Sharecafe

Downer ‘Greenmails’ Spotless Shareholders

What’s a little greenmail these days but a flashback to the future of the 1980’s when the idea first came to prominence and became second nature for a host of big names who are now either supporters of Donald Trump, poor, or have had a holiday in Club Fed, or are dead.

According to Google, greenmail is defined as “the practice of buying enough shares in a company to threaten a takeover, forcing the owners to buy them back at a higher price in order to retain control.”

And that’s what is shaping up in Downer EDI’s $1.2 billion bid for control of the underperforming Spotless. This week, after Downer revealed it held 67.7% of Spotless, the Spotless board sort of threw in the towel and told holdout shareholders to accept Downer’s $1.15 a share cash offer, but said they would determine their own course of action (ie, we are not telling you now) for the shares they hold. It was in fact a highly qualified example of towel throwing.

Spotless in a filing with the ASX did point out that "A number of institutional investors, including Coltrane Asset Management (Coltrane), have so far not accepted the Downer Offer.

Coltrane has accumulated relevant interests in up to 10.64% of Spotless shares on issue (via cash settled equity swaps); If Coltrane does not accept Downer’s Offer for its full 10.64% interest, Downer will be unable to compulsorily acquire all of the shares in Spotless; and Downer may need to negotiate with Coltrane and other large institutional shareholders and may need to make a new offer to all shareholders at an improved price, although there can be no certainty as to this occurring or the timing of any such offer.”

And someone is keeping the Downer share price above the $1.15 offer price at $1.155 – not much but enough to send a message that Downer will not be wrapping this one up without some more money on the table.

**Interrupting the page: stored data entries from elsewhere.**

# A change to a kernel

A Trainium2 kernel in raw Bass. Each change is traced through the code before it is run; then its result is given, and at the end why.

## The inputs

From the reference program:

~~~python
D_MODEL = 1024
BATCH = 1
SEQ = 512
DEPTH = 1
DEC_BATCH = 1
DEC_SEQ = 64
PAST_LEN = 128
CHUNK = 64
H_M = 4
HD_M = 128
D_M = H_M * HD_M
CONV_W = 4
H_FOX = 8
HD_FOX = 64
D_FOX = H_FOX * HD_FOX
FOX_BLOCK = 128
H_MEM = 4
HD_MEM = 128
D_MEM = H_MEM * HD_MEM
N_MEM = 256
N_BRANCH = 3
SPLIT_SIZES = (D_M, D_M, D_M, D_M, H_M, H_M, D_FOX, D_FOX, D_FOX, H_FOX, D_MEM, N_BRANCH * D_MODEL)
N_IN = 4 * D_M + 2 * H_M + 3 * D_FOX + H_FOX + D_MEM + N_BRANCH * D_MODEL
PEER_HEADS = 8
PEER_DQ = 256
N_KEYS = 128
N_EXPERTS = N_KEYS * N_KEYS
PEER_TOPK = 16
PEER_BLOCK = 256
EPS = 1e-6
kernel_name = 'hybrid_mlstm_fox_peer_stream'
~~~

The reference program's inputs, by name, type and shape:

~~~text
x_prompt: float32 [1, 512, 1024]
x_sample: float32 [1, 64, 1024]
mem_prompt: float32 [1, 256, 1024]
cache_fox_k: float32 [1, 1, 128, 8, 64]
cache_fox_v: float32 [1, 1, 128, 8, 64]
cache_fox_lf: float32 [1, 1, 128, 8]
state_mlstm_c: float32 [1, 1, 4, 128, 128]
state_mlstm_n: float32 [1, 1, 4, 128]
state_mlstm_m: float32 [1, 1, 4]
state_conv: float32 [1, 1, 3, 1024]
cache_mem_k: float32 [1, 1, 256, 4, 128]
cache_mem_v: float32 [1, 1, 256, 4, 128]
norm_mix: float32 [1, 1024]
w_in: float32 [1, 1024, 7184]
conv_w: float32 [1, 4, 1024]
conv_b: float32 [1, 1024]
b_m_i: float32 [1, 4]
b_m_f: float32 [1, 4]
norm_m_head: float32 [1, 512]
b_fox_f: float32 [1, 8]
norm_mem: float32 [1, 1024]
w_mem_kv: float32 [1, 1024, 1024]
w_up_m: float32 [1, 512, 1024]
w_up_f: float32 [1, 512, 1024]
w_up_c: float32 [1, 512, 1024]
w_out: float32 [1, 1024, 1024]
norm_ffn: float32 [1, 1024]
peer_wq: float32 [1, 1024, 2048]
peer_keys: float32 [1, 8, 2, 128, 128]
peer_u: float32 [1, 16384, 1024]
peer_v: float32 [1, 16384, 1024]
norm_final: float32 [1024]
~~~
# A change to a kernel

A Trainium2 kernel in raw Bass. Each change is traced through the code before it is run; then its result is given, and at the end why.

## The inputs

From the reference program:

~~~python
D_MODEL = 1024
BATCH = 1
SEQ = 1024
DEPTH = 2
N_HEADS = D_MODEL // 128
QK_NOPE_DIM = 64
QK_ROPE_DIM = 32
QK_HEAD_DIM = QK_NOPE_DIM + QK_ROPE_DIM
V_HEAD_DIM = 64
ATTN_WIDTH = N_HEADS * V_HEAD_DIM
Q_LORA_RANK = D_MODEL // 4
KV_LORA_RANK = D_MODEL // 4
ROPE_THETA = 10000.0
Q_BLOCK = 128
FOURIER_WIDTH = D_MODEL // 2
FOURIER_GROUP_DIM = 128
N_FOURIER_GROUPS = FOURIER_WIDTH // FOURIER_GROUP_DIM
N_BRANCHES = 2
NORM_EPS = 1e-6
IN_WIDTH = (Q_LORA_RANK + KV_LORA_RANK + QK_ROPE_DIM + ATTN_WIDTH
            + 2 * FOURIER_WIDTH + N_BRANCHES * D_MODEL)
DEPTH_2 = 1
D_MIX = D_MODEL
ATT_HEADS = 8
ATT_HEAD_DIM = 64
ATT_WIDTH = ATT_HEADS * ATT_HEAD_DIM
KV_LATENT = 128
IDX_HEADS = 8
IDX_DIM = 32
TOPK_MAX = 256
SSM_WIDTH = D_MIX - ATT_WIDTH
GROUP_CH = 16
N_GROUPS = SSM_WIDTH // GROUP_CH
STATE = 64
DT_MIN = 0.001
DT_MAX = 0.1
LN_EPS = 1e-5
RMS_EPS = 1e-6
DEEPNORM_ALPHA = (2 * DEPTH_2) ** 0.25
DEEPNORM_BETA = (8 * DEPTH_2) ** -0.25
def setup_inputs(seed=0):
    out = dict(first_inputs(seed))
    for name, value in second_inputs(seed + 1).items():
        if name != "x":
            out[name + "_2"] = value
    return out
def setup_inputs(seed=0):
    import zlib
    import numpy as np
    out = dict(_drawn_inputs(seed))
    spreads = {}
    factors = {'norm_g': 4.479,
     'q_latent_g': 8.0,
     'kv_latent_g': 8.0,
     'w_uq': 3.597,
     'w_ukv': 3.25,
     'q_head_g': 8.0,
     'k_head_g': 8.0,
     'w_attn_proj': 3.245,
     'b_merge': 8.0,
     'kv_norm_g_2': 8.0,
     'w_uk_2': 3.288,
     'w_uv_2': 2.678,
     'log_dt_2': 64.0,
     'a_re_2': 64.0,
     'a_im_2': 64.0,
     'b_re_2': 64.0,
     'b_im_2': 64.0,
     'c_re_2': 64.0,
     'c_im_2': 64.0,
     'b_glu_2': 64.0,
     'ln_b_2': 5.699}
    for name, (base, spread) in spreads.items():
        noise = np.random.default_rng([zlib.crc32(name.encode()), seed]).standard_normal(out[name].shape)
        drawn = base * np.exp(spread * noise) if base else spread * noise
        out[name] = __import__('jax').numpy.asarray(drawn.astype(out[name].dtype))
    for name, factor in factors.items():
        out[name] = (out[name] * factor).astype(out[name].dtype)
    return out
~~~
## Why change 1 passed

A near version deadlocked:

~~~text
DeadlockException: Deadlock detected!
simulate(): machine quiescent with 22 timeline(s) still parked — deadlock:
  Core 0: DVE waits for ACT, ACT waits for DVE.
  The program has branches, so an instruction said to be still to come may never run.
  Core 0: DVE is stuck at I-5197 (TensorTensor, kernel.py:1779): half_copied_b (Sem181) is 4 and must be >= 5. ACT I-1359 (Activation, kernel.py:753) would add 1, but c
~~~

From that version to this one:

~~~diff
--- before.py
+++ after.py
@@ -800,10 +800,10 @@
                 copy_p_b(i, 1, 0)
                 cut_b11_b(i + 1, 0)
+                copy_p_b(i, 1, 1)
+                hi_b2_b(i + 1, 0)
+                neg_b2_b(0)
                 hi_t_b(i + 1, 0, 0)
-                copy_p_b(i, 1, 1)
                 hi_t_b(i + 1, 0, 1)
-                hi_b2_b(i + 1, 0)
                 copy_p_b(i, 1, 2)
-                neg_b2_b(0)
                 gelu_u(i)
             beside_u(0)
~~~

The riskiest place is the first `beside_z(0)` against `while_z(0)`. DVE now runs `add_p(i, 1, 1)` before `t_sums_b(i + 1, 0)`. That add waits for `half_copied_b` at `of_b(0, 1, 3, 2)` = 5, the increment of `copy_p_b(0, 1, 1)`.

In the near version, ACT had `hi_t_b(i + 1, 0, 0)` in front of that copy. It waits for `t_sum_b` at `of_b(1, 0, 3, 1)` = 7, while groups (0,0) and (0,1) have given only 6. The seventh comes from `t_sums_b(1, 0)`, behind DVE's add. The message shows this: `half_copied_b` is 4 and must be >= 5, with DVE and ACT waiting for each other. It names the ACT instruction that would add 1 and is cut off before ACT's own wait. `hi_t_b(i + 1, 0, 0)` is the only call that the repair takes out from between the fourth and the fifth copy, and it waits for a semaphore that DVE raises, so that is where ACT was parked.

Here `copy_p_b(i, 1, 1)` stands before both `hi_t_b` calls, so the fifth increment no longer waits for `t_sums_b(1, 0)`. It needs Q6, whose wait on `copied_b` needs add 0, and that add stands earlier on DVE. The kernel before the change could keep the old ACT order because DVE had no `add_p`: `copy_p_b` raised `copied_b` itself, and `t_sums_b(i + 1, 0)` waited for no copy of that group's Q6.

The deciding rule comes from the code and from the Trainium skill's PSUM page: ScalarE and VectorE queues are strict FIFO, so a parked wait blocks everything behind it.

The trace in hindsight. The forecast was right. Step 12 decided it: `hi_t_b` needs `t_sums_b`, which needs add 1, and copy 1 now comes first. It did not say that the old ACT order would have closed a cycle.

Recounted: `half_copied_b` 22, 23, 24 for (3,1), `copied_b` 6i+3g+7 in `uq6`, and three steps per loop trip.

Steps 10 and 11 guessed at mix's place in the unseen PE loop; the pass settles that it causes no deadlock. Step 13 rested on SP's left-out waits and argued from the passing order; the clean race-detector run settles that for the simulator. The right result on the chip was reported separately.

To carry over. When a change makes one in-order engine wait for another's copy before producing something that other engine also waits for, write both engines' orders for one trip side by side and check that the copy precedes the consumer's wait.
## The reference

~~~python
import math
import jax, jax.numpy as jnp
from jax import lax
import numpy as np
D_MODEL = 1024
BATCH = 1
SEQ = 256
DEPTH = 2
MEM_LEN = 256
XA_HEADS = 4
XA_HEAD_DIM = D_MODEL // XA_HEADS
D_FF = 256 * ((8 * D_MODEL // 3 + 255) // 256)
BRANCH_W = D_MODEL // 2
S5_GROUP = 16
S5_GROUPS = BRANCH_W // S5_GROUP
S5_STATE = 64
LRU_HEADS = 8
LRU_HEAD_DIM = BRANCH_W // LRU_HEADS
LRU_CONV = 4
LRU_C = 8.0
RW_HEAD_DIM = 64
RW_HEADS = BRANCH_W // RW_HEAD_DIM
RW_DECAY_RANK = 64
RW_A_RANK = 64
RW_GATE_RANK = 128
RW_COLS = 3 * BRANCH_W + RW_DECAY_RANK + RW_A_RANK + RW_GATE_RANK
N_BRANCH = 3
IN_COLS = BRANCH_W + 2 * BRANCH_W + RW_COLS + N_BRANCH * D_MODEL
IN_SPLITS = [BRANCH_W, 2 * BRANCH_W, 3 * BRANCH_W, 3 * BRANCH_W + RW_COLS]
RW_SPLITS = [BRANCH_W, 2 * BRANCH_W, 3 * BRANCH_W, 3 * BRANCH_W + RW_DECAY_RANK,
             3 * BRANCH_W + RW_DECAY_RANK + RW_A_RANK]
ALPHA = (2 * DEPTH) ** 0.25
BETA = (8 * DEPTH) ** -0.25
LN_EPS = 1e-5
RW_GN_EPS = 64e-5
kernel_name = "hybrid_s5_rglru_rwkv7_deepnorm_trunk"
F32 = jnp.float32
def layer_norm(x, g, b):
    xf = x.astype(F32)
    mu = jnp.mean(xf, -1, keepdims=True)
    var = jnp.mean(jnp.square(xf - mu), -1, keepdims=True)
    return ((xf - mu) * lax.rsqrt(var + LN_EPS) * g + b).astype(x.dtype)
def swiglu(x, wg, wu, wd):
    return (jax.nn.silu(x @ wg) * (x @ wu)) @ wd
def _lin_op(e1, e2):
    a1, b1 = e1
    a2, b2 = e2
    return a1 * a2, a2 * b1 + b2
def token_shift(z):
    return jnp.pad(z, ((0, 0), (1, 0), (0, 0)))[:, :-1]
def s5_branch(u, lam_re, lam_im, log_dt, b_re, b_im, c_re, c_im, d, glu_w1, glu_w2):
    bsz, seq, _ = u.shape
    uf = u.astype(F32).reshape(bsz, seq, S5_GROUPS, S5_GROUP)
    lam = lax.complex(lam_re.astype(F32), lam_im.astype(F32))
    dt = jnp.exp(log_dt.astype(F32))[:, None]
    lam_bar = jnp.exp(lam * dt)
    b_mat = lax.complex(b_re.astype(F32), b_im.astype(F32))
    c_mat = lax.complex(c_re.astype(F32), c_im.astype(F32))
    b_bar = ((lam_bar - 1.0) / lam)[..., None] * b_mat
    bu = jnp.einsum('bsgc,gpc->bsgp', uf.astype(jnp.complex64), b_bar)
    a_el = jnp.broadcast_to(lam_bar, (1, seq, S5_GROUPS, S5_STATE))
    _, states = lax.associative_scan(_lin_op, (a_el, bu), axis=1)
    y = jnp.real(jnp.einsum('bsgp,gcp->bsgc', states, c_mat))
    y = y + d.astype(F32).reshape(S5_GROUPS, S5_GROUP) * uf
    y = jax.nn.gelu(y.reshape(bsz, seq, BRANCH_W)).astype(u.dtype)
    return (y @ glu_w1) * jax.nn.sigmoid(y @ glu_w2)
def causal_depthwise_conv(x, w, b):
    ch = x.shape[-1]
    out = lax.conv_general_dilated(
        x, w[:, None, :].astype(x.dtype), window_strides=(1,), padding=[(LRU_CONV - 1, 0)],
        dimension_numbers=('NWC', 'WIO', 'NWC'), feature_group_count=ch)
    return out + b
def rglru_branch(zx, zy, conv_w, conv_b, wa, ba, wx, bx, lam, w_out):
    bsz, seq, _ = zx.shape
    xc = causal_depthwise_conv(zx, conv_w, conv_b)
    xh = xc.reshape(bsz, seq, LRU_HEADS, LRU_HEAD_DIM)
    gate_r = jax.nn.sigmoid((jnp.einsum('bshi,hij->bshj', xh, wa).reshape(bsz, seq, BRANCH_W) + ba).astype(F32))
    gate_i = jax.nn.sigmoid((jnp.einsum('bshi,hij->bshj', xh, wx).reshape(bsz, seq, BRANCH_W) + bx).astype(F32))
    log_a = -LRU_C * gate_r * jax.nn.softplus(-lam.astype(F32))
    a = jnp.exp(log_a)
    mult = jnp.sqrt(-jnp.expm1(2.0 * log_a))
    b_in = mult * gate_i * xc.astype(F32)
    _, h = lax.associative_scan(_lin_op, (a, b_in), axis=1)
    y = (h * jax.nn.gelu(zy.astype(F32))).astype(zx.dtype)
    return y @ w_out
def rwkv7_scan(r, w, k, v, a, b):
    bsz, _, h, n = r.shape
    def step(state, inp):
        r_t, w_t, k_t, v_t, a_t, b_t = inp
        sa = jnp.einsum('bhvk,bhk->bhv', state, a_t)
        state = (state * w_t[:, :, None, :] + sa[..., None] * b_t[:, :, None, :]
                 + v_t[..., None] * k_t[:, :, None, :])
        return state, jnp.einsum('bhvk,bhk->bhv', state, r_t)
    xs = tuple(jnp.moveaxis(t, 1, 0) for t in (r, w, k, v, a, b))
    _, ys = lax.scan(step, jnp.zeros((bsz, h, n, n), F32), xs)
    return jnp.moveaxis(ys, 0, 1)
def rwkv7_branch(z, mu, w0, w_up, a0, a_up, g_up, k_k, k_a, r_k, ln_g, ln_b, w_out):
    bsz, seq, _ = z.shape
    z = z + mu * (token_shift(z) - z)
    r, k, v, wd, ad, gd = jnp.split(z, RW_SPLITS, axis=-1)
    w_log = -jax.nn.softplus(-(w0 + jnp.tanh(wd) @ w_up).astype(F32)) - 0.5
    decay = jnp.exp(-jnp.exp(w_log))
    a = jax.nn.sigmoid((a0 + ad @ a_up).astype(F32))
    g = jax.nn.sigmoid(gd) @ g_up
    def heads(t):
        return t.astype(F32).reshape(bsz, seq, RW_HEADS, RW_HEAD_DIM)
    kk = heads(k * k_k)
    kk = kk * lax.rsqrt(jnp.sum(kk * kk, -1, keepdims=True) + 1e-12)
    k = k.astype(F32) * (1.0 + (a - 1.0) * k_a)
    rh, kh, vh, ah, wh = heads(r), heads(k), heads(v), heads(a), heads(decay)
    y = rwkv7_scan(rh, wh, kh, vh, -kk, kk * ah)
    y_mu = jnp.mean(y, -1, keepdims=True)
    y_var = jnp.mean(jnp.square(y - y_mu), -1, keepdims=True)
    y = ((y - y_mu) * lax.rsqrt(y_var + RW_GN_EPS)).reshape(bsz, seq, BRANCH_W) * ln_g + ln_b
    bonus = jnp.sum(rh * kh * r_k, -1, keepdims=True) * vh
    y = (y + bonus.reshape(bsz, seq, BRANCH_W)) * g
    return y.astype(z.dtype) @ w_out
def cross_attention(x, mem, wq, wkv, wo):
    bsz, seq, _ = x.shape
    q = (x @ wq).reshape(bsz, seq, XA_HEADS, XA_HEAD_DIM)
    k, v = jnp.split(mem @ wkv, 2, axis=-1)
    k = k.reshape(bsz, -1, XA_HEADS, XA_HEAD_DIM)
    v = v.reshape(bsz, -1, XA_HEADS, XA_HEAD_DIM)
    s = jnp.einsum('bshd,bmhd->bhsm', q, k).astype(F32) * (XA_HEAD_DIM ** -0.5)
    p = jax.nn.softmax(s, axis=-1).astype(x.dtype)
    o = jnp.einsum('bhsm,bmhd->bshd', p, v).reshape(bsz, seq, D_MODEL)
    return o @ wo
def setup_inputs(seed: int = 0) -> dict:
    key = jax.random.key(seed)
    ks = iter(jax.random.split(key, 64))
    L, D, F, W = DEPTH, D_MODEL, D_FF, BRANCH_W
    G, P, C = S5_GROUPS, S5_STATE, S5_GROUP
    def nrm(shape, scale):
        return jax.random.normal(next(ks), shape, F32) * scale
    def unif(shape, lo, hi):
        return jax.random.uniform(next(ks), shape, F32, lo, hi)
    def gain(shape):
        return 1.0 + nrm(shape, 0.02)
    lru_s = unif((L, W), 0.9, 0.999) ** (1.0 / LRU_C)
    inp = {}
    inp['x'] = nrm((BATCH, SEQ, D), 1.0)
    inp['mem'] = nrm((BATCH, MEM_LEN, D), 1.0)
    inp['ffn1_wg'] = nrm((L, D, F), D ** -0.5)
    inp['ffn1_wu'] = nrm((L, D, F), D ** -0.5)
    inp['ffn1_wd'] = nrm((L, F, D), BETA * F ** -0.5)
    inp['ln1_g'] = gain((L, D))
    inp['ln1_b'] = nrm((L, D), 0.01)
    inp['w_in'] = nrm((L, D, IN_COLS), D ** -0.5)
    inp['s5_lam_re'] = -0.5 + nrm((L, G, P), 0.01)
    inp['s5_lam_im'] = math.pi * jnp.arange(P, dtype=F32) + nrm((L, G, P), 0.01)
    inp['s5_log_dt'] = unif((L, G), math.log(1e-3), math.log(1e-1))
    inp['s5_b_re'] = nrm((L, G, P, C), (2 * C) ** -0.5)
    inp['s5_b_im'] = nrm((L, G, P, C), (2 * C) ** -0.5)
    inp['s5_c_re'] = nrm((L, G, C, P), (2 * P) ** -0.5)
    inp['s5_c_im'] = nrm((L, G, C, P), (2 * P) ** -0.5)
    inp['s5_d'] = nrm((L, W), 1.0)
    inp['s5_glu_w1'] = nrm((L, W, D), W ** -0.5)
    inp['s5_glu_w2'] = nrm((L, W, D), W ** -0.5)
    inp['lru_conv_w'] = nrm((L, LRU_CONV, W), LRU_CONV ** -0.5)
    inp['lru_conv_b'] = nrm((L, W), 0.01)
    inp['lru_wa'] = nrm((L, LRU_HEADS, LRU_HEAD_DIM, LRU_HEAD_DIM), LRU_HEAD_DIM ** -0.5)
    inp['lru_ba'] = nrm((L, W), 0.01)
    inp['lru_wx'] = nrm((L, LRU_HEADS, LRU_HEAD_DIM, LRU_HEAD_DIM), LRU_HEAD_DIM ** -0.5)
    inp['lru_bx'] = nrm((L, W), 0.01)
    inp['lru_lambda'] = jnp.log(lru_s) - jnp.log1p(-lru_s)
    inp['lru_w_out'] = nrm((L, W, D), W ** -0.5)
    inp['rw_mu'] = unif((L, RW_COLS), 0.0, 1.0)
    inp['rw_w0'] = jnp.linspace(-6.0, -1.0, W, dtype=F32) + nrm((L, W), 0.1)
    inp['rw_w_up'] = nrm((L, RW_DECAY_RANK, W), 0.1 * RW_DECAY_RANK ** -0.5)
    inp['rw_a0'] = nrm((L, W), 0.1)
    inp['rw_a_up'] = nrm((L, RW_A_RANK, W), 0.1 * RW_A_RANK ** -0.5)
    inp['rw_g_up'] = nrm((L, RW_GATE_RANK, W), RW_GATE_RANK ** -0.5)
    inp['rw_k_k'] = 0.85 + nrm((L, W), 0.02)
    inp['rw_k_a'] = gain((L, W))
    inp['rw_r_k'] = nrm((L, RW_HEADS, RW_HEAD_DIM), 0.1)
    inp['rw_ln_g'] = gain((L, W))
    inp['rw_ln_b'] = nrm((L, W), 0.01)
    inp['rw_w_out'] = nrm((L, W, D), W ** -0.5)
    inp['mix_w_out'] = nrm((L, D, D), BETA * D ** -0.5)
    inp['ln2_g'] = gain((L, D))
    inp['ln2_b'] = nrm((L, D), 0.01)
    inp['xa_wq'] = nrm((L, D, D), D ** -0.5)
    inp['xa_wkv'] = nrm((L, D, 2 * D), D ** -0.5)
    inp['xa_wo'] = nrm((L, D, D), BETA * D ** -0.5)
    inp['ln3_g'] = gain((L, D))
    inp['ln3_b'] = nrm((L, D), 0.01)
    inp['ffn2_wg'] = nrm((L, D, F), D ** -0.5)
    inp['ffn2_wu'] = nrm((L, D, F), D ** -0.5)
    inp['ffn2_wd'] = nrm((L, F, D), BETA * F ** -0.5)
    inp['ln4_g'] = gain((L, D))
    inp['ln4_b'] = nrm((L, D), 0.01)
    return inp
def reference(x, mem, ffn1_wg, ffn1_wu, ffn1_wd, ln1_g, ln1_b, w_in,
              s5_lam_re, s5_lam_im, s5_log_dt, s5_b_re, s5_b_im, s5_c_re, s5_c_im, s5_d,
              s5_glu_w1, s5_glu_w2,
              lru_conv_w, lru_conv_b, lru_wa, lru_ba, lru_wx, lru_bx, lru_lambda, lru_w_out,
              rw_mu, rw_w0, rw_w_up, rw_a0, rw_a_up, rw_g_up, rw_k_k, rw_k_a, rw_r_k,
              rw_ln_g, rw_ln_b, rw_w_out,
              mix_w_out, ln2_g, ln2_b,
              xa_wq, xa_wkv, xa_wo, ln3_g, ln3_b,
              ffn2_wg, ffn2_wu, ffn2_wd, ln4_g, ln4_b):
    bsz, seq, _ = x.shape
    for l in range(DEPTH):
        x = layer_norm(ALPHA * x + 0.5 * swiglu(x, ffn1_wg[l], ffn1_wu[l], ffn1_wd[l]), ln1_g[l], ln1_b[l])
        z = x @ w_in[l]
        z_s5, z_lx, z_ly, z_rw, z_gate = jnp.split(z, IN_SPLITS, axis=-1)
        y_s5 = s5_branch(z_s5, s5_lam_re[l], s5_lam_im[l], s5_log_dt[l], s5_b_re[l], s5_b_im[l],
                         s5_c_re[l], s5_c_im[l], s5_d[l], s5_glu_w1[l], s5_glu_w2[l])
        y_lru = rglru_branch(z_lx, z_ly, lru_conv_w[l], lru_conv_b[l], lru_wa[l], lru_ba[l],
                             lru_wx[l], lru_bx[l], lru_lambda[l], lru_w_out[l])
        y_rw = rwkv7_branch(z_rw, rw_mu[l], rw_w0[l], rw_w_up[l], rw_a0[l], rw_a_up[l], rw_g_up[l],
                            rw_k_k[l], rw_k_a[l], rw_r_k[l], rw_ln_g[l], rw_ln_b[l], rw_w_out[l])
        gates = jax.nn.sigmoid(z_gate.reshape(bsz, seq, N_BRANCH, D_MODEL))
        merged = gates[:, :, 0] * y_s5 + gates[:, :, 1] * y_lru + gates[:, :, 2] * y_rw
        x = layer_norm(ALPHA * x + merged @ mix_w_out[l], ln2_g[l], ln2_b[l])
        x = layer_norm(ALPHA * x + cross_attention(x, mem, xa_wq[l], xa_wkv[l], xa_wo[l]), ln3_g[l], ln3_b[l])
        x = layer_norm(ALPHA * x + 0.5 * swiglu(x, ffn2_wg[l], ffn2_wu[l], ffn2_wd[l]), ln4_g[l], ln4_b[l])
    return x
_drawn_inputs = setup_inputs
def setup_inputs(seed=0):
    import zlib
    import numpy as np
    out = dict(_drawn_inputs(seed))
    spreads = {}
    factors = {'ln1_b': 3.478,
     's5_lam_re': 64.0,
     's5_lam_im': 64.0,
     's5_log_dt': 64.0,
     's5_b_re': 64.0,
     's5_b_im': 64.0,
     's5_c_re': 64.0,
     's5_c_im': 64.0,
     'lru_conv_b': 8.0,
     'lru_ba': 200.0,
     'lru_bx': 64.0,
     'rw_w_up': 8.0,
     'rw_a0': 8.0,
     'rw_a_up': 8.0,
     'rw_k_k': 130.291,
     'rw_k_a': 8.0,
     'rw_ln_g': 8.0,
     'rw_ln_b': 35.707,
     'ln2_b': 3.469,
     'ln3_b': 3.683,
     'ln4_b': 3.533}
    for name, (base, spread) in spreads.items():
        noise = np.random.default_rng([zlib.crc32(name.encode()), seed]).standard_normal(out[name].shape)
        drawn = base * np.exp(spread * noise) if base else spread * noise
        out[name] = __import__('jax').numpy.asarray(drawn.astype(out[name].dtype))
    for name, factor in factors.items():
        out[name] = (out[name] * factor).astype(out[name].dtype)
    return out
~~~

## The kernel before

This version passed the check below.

Downer needs to get to 90% so that it can consolidate Spotless into its accounts and complete the merger. Coltrane has enough shares (not the 10.64% but the 0.64%) to prevent that happening. Not being able to consolidate the shares means higher costs – separate accounts, board, management, listing on the ASX – Downer will not be able to fully access Spotless’ cash flows, separate bank accounts and other systems will have to be maintained.

The extra costs will be millions of dollars a year. Eventually lifting offer price for Coltrane and other shares will look a better bet than holding out, as Downer might be tempted to do – cancelling Spotless’ dividend for example.

What is even more galling (for Downer) and those who believe in transparency is that Coltrane does not own shares in Spotless, but owns ‘cash settled equity swaps’ which are a type of financial derivative, which in need not be declared if the relevant interest rises above the 5% disclosure level and they are just cash settled and no physical delivery (or exchange of cash for shares) happens.

Coltrane declared it held 8.06% of Spotless’s shares on March 23, two days after Downer announced it bid. In its statement to the ASX Coltrane said it expected to take delivery of the relevant number of shares – 8.06% of Spotless issued capital.

Taking physical delivery of the shares means the holding has to be disclosed. Perhaps it was the Downer announcement on March 21 that forced Coltrane’s hand. That stake was added to so the hedge fund owns 10.64% with the last two digits the vital party of the number. Now for the greenmail dance and denouement – a higher price in early 2018.